Cross‐priming of TCD8+ specific for cell‐associated antigens

Abstract

TCD8+ of the adaptive immune system play critical roles in the host defence against viruses and other pathogens through elimination of infected host cells. After infection, TCD8+ proliferate and adopt effector functions following recognition of specific antigenic‐peptides in the groove of a MHC class I molecule expressed by antigen presenting cells (APC). Professional APCs such as dendritic cells (DCs) are specialized for the priming and activation of naïve TCD8+. DCs are the key cell type responsible for T cell priming. They can either be directly infected and present viral antigens (direct‐priming) or phagocytose infected cell debris and process and present phagocytosed antigens to the specific TCD8+ (cross‐priming). Little is known about the actual contribution of direct versus cross‐priming during an immune response against viral infections. Understanding how DCs regulate TCD8+ responses is central for our ability to favourably manipulate the immune system as well as develop effective targeting strategies for optimal anti‐viral and antitumoral vaccination. To determine the contributions of direct versus cross‐priming to the clearance of an in vivo viral infection, we generated a Cre‐indicator transgenic mouse model utilising cutaneous HSV‐Cre infection to conditionally trigger model antigen expression in infected cells. This was expected to enable us to discriminate between virally infected and hence direct‐presenting DCs from uninfected and cross‐presenting ones in vivo for the first time. Unexpectedly, all generated transgenic mouse lines showed various levels of tolerance towards our model antigen due to undesired protein leakiness at steady state. However, TCD8+ in these neo‐transgene expresser transgenic mice possessed antigen ignorant properties and were non‐specifically activated following acute viral infection and the introduction of other innate immune cell ligands. Therefore, although these generated transgenic mice could not be used for their initial study purpose, their varying expression levels of model antigen make them an excellent model for studying peripheral tolerance induction and its maintenance.

Cross‐priming is especially important for anti‐tumour immunity as tumour cells, although carrying tumour associated antigens, do not activate naïve TCD8+ efficiently due to an absence of co‐stimulatory molecules. Remarkably, our group has recently shown that influenza A virus (IAV) infection of allogeneic cells led to tumour protection due to enhanced cross‐priming of TCD8+ specific to cellular antigen.
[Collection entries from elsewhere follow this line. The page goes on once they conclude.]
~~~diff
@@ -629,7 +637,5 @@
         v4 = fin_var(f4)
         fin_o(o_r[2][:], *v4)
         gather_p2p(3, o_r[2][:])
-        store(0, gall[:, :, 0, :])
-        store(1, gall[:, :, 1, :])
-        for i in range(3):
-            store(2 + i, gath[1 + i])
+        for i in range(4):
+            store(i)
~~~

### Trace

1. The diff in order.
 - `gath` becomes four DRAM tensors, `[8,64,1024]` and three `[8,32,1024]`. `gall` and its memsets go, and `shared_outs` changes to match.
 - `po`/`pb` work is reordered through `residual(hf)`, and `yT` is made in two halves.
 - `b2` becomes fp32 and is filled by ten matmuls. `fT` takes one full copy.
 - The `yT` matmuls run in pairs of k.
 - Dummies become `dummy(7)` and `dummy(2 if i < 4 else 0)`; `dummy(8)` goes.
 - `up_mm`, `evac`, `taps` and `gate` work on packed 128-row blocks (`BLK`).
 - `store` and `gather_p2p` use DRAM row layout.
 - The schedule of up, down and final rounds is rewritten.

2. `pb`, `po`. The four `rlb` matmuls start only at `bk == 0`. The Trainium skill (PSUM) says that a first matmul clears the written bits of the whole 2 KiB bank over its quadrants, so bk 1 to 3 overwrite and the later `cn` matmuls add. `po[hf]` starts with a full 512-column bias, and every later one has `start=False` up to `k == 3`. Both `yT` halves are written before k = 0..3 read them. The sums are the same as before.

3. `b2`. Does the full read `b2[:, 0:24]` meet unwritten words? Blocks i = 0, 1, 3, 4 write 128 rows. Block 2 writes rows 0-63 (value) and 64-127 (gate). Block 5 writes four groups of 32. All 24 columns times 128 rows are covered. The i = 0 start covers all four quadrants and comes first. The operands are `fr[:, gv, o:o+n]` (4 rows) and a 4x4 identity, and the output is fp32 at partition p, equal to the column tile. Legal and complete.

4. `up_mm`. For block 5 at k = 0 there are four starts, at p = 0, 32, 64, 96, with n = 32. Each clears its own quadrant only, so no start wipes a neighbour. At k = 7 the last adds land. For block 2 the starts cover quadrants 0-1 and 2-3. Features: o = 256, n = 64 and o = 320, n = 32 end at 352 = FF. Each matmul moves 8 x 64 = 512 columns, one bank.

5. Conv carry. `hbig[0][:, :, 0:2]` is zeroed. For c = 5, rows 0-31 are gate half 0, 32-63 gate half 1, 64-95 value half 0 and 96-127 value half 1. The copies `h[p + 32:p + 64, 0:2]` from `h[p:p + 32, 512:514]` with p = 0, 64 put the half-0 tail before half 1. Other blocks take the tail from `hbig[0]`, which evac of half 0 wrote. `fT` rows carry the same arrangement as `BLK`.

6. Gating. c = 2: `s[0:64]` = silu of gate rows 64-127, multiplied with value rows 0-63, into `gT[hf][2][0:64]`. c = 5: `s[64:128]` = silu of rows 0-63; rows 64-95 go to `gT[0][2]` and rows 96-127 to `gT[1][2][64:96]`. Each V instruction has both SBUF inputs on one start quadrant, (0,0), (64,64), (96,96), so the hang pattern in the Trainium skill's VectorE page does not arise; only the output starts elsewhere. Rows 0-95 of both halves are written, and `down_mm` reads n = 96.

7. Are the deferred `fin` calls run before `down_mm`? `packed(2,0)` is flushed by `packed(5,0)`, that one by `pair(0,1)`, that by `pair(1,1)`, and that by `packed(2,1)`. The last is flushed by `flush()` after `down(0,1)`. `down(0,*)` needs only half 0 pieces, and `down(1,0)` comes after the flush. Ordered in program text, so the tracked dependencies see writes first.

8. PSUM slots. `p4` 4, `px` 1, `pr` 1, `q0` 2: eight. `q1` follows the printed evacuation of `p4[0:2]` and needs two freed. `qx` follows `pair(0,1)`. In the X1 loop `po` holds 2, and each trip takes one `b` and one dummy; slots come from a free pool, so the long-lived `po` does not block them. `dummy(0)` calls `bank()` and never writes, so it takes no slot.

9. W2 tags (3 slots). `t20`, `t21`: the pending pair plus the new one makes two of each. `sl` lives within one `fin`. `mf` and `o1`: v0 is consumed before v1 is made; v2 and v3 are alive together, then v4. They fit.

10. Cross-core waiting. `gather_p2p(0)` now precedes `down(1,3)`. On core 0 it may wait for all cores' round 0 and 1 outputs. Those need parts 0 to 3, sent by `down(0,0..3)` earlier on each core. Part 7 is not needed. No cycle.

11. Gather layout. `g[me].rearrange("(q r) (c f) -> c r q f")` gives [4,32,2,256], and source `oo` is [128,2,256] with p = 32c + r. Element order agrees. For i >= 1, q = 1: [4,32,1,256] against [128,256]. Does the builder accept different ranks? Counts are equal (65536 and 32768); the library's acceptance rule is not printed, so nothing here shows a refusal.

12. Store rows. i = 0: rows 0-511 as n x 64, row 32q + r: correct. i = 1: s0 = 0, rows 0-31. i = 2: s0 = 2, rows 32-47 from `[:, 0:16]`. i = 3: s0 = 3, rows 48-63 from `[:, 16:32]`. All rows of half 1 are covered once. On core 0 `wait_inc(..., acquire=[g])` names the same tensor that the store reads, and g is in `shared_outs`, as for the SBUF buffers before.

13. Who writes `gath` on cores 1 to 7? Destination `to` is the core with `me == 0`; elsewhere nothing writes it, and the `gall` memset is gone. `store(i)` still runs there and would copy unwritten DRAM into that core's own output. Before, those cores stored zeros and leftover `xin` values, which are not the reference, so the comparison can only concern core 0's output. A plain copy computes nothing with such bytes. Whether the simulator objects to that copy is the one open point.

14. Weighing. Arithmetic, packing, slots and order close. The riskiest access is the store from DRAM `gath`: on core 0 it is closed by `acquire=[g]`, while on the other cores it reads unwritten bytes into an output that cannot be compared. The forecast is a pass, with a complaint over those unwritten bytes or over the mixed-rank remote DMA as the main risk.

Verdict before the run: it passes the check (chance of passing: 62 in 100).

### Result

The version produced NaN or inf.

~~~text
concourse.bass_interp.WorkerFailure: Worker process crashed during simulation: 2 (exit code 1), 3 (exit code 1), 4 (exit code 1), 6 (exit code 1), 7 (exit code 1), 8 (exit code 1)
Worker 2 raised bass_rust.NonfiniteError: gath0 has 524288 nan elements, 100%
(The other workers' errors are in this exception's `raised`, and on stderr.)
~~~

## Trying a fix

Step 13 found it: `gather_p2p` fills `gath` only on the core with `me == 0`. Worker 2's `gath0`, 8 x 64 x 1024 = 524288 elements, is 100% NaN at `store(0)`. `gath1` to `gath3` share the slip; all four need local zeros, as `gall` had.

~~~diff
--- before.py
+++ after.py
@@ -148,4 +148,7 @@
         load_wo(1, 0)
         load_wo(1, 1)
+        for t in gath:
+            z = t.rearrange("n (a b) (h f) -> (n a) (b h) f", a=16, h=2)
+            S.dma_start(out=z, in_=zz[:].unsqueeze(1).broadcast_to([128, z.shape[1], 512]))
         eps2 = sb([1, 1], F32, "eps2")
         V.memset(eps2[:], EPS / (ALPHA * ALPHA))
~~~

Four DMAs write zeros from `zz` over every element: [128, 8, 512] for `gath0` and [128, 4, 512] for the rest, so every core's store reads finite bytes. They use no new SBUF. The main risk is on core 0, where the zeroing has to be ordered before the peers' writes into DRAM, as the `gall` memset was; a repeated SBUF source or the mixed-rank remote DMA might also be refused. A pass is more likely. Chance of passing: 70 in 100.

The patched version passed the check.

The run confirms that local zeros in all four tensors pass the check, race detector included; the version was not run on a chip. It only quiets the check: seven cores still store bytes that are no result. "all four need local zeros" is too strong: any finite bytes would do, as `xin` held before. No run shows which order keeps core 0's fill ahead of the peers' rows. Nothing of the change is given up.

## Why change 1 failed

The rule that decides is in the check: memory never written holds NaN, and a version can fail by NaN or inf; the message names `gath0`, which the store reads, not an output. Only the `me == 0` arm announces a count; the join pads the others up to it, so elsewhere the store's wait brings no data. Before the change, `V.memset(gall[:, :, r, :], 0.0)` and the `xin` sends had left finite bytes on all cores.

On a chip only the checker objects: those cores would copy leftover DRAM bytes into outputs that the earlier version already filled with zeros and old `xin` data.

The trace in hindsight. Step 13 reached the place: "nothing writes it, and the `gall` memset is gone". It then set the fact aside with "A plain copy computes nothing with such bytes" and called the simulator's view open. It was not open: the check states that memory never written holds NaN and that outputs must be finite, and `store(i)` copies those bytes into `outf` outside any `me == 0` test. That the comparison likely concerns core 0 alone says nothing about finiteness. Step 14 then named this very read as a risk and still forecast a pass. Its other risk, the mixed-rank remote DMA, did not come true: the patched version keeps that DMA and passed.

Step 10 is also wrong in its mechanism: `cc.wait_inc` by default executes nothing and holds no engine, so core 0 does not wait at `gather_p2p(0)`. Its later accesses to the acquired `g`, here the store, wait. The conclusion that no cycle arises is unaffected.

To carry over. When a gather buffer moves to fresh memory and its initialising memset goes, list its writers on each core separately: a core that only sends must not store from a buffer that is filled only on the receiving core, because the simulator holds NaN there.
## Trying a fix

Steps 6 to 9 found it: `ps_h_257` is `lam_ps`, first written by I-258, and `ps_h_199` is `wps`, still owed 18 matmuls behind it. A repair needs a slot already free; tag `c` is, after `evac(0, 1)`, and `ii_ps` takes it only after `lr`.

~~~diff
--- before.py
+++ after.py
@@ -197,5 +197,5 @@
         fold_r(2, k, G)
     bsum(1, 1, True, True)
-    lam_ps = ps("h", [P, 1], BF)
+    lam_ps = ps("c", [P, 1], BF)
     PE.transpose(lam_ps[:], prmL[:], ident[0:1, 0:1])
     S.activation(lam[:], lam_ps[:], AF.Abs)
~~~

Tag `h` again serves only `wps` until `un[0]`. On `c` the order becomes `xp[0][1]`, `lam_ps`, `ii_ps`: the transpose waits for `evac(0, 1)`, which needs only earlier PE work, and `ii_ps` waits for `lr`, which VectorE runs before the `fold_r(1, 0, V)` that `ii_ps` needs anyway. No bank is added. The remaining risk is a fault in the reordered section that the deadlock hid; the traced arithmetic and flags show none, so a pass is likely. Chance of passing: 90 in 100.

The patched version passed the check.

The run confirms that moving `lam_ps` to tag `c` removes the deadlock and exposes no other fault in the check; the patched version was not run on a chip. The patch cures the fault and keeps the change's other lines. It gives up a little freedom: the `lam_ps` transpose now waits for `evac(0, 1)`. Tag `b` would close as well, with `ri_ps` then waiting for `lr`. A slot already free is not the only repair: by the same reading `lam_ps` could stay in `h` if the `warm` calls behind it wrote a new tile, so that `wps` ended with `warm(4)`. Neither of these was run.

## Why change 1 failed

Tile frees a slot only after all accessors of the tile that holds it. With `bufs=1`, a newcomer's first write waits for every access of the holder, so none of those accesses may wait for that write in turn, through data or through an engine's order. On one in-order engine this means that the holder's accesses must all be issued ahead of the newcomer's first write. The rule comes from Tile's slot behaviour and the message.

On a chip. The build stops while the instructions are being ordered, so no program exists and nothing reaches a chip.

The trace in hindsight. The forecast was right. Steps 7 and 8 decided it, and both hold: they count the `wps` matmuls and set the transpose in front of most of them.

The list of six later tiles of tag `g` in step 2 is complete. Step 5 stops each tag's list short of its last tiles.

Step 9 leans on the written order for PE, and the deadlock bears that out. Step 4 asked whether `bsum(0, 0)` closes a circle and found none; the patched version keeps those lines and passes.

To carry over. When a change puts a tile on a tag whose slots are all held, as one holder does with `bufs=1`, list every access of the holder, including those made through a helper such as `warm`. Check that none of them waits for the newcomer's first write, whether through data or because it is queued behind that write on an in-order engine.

We have previously demonstrated that this enhancement was partially mediated through TLR7 sensing and entirely dependent on MyD88 and IFN signalling pathways, yet independent of the IL‐1β‐inflammasome. To further increase our understanding of cross‐priming enhancement mechanisms found in our system, we have additionally investigated the involvement of other immunological mechanisms in this thesis. Here, we show that IAV enhanced crosspriming is independent from the IL‐18‐inflammasome signalling pathway but that TCD4+ helper play a surprisingly important role for optimal enhancement. Also, through investigations using Batf3‐/‐ mice, we not only confirm the specificity of CD8α+ and CD103+ DC subsets for cross‐presenting, but also demonstrated that there are two types of cross‐priming outcomes: a baseline cross‐priming that is innate signalling independent and an innate immune signal enhanced crosspriming pathway. Interestingly, both types of cross‐priming events were abolished in Batf3‐/‐ mice. This knowledge will be useful to aid future efforts to develop more robust cancer vaccines.

Finally, efficient antigen processing and presentation of the TCD8+ epitope is a central factor that determines the extent of specific T‐cell responses. Our group has identified the most immunodominant T‐cell response in the Balb/c mice after IAV infection. Interestingly, this novel epitope is encoded by the intronic region of the non‐structural protein mRNA. To dissect the mechanism of such epitope translation, as being either through spliced mRNA translation or generation using an alternative open reading frame (AltORF), we disabled splicing mechanisms and discovered that generation of the novel epitope occurred through AltORF translation. We will focus on the identification of the exact mechanism(s) underlying the efficient generation of this novel epitope as such mechanisms may provide a great opportunity for developing more efficient IAV T‐cell based vaccine strategies.